A mobilidade urbana no Brasil

Enviada em 21/07/2022

Uma mobilidade urbana de excelência é a capacidade de deslocamento de um grupo de pessoas dentro de uma área da cidade com uma variedade de meios de transporte. Contudo, ao longo do século XX, o Brasil obteve um descontrolado crescimento urbano acompanhado de uma infraestrutura precária. Nesse contexto, atualmente o país sofre de uma crise no sistema de transporte, em virtude de uma ideologia que glorifica o automóvel e de um planejamento que priorizou rodovias. Esse problema pode ser minimizado com a adoção de políticas públicas que favoreçam o transporte público.

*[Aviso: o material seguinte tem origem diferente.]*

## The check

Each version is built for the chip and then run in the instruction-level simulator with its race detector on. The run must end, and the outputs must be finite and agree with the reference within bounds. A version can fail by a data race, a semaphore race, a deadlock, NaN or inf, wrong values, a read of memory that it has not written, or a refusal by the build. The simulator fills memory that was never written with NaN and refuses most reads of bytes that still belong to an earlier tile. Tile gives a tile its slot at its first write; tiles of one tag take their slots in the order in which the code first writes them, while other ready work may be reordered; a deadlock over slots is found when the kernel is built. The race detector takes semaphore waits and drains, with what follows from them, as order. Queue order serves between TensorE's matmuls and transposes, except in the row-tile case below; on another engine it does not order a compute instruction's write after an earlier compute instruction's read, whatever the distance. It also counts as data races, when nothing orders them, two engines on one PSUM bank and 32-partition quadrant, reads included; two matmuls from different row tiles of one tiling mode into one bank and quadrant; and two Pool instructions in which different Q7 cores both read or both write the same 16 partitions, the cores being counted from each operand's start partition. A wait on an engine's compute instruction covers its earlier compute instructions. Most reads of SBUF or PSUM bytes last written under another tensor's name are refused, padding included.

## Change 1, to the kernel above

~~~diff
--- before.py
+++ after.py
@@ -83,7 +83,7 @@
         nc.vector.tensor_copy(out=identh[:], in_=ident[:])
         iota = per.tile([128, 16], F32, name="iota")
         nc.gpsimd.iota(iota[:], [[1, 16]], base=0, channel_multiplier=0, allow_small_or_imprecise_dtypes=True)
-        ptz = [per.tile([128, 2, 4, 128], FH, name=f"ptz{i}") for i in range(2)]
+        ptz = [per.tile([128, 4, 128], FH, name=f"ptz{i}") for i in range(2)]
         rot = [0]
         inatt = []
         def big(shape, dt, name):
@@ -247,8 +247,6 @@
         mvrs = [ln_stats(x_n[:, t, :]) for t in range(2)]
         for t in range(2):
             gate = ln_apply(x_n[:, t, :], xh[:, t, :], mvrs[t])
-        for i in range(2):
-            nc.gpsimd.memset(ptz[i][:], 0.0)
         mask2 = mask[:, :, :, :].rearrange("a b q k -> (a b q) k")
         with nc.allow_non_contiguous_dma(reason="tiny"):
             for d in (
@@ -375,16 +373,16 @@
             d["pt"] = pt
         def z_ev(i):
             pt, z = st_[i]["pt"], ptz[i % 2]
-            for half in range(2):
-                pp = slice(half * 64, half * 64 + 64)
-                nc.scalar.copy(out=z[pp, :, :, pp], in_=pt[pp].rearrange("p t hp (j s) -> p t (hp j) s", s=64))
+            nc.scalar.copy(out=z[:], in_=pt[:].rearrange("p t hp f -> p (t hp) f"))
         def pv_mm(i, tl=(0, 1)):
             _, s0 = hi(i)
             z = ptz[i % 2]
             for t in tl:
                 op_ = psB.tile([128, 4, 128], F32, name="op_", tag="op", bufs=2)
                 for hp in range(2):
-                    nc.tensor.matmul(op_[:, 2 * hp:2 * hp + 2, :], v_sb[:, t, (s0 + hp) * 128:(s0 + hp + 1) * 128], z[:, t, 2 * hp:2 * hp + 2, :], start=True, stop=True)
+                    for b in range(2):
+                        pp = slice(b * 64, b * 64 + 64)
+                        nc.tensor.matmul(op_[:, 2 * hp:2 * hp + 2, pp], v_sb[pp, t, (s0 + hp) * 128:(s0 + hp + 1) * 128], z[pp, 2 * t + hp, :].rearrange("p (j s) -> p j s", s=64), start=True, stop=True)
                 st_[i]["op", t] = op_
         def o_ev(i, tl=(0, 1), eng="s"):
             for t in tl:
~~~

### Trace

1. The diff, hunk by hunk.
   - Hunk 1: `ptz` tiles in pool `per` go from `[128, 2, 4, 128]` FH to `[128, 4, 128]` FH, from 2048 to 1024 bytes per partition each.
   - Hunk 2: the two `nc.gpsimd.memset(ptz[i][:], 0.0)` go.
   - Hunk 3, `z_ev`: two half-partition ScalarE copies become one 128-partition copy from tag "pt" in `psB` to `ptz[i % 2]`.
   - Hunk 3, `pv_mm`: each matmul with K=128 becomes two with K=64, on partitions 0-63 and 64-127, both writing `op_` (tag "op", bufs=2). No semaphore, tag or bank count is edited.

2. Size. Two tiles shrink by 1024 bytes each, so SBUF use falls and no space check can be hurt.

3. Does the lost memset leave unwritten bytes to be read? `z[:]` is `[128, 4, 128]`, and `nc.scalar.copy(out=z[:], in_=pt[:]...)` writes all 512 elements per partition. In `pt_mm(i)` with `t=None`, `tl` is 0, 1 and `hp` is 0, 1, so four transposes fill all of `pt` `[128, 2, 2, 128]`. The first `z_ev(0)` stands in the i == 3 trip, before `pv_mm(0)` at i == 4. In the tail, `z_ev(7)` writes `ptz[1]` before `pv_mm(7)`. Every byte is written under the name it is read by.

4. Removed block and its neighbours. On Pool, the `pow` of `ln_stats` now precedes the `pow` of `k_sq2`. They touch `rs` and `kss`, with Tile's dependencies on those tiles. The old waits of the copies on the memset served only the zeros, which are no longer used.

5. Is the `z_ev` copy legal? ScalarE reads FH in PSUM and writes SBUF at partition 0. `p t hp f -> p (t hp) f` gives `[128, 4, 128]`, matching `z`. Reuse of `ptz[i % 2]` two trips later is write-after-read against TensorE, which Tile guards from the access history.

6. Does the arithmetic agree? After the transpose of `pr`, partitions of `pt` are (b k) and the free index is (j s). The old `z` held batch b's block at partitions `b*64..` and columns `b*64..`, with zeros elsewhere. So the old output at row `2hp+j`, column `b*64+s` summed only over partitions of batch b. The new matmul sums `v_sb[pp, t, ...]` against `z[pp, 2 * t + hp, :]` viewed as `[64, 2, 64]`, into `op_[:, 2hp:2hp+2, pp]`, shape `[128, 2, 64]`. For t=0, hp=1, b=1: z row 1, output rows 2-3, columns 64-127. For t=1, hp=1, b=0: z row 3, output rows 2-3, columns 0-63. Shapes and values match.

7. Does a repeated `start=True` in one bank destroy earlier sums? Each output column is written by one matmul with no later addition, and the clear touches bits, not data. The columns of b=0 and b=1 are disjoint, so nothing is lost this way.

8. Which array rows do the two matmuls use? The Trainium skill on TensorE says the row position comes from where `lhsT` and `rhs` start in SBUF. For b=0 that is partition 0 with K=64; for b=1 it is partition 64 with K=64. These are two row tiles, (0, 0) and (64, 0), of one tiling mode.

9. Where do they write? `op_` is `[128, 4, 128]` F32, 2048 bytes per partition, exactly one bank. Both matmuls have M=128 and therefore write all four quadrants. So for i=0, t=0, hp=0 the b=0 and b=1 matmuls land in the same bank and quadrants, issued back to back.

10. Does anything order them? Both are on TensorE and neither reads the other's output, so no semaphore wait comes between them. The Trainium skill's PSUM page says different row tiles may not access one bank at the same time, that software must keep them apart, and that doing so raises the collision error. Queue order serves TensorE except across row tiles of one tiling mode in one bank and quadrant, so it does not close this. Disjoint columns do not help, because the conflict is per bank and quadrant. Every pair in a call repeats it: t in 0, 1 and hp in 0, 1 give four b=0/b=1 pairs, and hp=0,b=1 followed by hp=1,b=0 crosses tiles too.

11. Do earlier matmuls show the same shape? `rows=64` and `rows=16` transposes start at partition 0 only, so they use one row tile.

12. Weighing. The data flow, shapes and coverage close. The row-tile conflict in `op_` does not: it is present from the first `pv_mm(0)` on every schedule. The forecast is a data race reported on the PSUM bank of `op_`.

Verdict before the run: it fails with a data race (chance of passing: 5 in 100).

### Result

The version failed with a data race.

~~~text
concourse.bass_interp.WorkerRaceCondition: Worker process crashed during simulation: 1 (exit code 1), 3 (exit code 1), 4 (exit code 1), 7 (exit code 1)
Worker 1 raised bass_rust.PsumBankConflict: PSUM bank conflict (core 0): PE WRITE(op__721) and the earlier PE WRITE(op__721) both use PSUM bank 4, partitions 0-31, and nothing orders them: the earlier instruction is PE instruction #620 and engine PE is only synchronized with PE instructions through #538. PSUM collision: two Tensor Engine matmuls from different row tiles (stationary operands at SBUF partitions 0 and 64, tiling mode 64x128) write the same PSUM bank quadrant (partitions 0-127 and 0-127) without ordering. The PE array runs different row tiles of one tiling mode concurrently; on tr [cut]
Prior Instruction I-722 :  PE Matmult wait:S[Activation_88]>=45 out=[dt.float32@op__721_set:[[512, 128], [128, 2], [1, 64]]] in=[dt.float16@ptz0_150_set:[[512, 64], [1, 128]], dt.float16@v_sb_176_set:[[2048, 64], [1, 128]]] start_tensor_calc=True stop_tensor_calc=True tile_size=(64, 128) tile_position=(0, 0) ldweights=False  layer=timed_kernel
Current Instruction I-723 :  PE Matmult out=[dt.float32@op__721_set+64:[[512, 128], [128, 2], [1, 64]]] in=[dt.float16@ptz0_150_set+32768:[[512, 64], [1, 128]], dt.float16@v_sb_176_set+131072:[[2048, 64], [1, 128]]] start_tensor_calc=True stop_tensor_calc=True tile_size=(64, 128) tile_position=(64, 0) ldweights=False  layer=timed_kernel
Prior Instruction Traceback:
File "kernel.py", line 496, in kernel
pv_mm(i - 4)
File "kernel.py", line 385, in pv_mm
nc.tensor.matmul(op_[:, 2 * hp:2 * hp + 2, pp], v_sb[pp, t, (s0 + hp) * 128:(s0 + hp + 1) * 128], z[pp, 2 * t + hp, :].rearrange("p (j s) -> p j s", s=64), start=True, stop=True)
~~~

Em primeira análise, é notável um pensamento excludente e egoísta das classes sociais mais ricas e de setores políticos. Nesse sentido, segundo André Gorz, filósofo austro-francês, o carro foi criado para ser um bem de luxo e elevar o status social de quem o possui, o que diferencia o indivíduo dos demais. Além disso, oferece um mito de conforto particular e exclusivo em detrimento da mobilidade coletiva. Dentro desse pensamento, os sistemas de estruturas criados para os veículos impedem a diversificação de modelos de locomoção e fomenta o individualismo nas relações sociais dentro da urbe.

Somado a isso, houve em meados do século XX no Brasil, a criação de um sistema rodoviarista com o “Plano de Metas” do ex-presidente Juscelino Kubitschek. Nessa perspectiva, moradores de regiões periféricas mais pobres, que não possuem poder aquisitivo para ter um automóvel privado, e acresentando a isso a falta de ônibus, trens e ciclovias, são excluídos das áreas centrais, caracterizando uma gentrificação social. Dessa forma, a melhoria da qualidade de vida desses cidadãos fica inviabilizada.

Portanto, a fim de diminuir a utilização de carros nas metrópoles, e garantir conforto e segurança no deslocamento de residentes das regiões marginais, que são áreas com maior déficit de infraestrutura, as prefeituras municipais, em conjunto com empresas privadas e ONGs de mobilidade urbana, devem estimular a pluralidade dos tipos de transporte coletivo, por meio da criação de um plano municipal de mobilidade sustentável para as cidades. Assim, haverá um país menos dependente de automóveis particulares.